For First Nations, this discursive confidence is ordinarily considered impossible; as though the marginalised don’t have the luxury of making assumptions. But if First Nations are sovereign – if, as Dr Lilla Watson tells Watego in this book, “we haven’t moved” and therefore “the violence we encounter for having held our ground is not of our making” – then shouldn’t some assumptions be possible? And shouldn’t one of those assumptions be that power and joy are possible now? Our existence – and, by extension, the existence of joy – are not marginal. Marginal to whom? Marginal to what?

The penultimate chapter, titled “Fuck Hope”, meditates on this question. It is a no-fucks-given laugh. As a critic my only response was to underline. I have nothing to add; it’s all true. “Fuck hope,” Watego says: why not? Hope, she writes, is something we can hold on to temporarily, a breath taken before diving: “It does not give oxygen to your lungs, it just stops the water from entering.” This murder is not a metaphor.

Divesting of hope does not mean giving up, Watego adds. It means accommodating the idea that, if joy and sovereignty do not exist right now, then they never did. But they did, and they still do. The force of this idea lies in how it gets beneath the skin. It speaks to us emotionally; we recognise its veracity in our bodies.

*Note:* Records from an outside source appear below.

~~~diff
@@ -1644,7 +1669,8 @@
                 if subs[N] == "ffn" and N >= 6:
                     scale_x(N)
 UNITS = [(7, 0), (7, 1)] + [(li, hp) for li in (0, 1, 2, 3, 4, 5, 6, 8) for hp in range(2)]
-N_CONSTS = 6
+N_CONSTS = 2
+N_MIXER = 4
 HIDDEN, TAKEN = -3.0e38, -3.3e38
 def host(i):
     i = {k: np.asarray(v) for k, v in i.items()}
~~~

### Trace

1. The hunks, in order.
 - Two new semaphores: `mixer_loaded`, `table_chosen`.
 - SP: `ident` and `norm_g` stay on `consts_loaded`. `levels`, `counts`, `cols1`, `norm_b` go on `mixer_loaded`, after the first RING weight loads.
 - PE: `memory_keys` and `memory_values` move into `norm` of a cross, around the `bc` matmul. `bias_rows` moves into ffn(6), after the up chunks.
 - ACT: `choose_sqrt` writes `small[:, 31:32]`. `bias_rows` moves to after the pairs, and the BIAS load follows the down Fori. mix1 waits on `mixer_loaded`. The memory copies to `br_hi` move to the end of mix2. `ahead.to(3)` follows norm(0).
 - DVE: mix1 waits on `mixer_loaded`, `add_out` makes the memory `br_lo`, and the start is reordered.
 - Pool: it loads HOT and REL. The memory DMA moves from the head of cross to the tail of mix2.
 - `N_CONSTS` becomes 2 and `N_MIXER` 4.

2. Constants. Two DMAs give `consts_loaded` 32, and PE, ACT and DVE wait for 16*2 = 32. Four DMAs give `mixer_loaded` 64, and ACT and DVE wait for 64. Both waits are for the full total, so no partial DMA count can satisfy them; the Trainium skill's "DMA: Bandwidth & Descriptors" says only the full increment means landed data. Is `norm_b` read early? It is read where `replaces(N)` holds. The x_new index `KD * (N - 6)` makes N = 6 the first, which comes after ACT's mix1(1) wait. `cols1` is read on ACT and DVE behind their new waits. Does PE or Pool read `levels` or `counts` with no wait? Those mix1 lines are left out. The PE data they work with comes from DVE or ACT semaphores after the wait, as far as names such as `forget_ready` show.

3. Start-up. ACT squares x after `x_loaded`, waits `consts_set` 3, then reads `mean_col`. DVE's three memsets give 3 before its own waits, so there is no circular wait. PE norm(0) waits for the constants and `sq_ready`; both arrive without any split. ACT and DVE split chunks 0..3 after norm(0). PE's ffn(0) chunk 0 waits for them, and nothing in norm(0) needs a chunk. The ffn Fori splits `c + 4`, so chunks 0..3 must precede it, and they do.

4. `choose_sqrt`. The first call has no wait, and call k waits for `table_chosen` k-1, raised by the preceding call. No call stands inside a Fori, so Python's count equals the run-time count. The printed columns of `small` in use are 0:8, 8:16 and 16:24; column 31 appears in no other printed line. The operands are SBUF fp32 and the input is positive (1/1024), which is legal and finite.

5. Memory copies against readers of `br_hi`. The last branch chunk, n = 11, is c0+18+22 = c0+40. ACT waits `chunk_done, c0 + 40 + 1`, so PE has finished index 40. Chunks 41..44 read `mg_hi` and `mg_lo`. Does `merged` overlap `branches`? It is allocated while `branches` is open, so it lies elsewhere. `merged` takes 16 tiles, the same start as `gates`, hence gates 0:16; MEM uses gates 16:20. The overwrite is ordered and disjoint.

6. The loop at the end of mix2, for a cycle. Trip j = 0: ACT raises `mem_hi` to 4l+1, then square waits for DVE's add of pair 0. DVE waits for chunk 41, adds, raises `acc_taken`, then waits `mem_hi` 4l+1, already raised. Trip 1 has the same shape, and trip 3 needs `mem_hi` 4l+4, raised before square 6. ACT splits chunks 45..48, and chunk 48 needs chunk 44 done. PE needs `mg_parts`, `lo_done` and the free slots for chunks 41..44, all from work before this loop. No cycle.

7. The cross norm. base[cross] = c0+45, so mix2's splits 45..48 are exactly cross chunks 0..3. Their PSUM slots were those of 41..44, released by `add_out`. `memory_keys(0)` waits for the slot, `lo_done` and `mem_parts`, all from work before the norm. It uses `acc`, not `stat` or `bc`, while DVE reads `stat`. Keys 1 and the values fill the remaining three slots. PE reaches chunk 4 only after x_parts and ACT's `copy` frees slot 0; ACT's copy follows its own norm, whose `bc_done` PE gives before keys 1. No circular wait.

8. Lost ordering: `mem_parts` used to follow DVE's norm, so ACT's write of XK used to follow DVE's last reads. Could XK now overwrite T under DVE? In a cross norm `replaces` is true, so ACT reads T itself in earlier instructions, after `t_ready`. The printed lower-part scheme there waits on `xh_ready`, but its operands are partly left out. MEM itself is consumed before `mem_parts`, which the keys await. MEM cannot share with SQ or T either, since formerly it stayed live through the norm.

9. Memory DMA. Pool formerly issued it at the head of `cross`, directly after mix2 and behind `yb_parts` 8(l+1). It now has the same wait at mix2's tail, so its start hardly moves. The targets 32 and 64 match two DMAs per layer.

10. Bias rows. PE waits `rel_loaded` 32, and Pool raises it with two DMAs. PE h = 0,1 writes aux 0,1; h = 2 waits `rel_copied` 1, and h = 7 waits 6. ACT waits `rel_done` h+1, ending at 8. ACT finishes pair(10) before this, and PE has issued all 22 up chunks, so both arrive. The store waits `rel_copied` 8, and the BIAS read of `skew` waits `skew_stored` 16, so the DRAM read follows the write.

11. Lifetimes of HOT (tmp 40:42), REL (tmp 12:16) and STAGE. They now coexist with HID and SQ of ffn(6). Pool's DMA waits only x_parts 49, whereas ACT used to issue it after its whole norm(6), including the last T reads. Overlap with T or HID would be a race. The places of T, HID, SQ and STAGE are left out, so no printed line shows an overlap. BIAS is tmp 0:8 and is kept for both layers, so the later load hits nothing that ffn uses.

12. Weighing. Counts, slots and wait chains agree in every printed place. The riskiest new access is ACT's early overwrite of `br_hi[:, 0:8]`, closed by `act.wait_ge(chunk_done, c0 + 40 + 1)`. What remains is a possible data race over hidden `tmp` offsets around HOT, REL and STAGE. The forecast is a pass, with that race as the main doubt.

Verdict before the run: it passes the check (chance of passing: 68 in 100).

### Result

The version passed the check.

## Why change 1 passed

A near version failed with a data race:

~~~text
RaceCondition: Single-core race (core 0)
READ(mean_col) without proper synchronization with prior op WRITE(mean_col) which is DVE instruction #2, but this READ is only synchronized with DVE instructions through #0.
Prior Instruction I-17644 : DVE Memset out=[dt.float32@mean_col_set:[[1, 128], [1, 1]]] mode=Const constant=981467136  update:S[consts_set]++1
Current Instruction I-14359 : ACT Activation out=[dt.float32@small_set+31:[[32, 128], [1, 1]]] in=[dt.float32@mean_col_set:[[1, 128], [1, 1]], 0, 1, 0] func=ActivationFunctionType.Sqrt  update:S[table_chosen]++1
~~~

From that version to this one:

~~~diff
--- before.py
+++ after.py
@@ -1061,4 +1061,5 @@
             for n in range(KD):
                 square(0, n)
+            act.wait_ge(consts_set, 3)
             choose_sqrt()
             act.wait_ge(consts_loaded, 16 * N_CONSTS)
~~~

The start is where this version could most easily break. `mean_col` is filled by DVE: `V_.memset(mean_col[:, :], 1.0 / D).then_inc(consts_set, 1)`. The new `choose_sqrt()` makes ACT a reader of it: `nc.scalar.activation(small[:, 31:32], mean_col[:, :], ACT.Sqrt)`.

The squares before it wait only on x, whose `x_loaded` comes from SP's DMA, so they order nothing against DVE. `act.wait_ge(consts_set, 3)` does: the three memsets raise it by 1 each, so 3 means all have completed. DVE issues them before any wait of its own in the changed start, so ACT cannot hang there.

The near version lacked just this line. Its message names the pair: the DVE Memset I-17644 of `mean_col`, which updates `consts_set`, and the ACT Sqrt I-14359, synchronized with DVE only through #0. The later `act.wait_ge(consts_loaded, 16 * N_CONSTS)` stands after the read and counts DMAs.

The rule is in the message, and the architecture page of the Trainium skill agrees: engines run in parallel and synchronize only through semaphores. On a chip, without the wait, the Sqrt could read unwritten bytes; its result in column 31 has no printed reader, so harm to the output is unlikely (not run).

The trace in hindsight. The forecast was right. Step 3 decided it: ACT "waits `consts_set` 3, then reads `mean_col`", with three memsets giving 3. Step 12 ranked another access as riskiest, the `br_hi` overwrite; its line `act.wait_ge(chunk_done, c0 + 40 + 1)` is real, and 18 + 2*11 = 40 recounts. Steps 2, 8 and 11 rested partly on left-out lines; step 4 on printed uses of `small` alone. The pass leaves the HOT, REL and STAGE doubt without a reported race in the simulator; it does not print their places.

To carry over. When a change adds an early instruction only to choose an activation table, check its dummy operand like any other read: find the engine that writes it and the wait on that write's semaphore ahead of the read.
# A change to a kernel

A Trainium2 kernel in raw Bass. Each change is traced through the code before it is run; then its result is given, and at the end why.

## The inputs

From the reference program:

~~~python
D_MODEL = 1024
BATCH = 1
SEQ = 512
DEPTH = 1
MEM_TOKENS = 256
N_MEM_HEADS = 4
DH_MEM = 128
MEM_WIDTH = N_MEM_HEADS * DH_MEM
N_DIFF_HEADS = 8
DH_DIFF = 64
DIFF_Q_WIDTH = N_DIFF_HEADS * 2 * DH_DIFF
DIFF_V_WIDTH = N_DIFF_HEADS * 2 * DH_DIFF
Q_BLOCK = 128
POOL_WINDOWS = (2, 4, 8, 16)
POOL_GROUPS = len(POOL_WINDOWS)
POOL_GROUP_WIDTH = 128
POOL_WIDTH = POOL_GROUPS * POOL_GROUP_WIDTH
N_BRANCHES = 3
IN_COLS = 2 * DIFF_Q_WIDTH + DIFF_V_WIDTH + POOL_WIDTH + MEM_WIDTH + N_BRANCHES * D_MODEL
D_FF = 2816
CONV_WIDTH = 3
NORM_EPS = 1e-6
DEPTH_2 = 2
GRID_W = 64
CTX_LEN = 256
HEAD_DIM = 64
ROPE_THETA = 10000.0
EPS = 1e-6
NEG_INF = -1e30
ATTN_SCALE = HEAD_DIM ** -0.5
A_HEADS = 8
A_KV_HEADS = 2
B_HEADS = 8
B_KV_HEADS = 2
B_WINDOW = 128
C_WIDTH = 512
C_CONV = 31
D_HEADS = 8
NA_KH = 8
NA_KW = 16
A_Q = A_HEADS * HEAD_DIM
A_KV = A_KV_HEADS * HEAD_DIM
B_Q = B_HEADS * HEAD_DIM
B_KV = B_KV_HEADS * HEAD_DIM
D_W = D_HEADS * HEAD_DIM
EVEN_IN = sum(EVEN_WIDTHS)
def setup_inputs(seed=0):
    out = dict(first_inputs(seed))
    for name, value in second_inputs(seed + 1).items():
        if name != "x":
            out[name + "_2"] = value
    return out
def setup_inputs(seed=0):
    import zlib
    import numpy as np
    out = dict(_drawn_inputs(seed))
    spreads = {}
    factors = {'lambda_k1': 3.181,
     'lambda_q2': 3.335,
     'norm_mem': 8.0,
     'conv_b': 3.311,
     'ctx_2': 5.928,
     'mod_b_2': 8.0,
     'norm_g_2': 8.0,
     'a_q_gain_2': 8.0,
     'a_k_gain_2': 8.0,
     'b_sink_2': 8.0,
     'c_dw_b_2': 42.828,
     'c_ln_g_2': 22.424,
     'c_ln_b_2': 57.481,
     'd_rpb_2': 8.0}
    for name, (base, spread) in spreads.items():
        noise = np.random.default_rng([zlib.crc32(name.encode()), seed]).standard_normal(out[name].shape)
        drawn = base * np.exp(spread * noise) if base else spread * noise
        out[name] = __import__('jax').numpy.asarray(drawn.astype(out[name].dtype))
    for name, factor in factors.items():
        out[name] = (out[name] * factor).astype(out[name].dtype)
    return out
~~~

It is an idea Watego, quoting Paul Beatty, describes as: “Unmitigated Blackness”. “The Tarneen Onus-Williams ‘burn it down’ kind of Blackness.” Beatty calls it a “nihilism that makes life worth living”. However, as Watego goes on to say: “While there is something freeing about no longer giving a fuck, I don’t think I necessarily found the freedom in it that was promised, because the strength of not giving a fuck typically feels most possible once there’s nothing left to lose.” Still, it is “the closest thing to an embodied sovereignty that I have heard articulated”.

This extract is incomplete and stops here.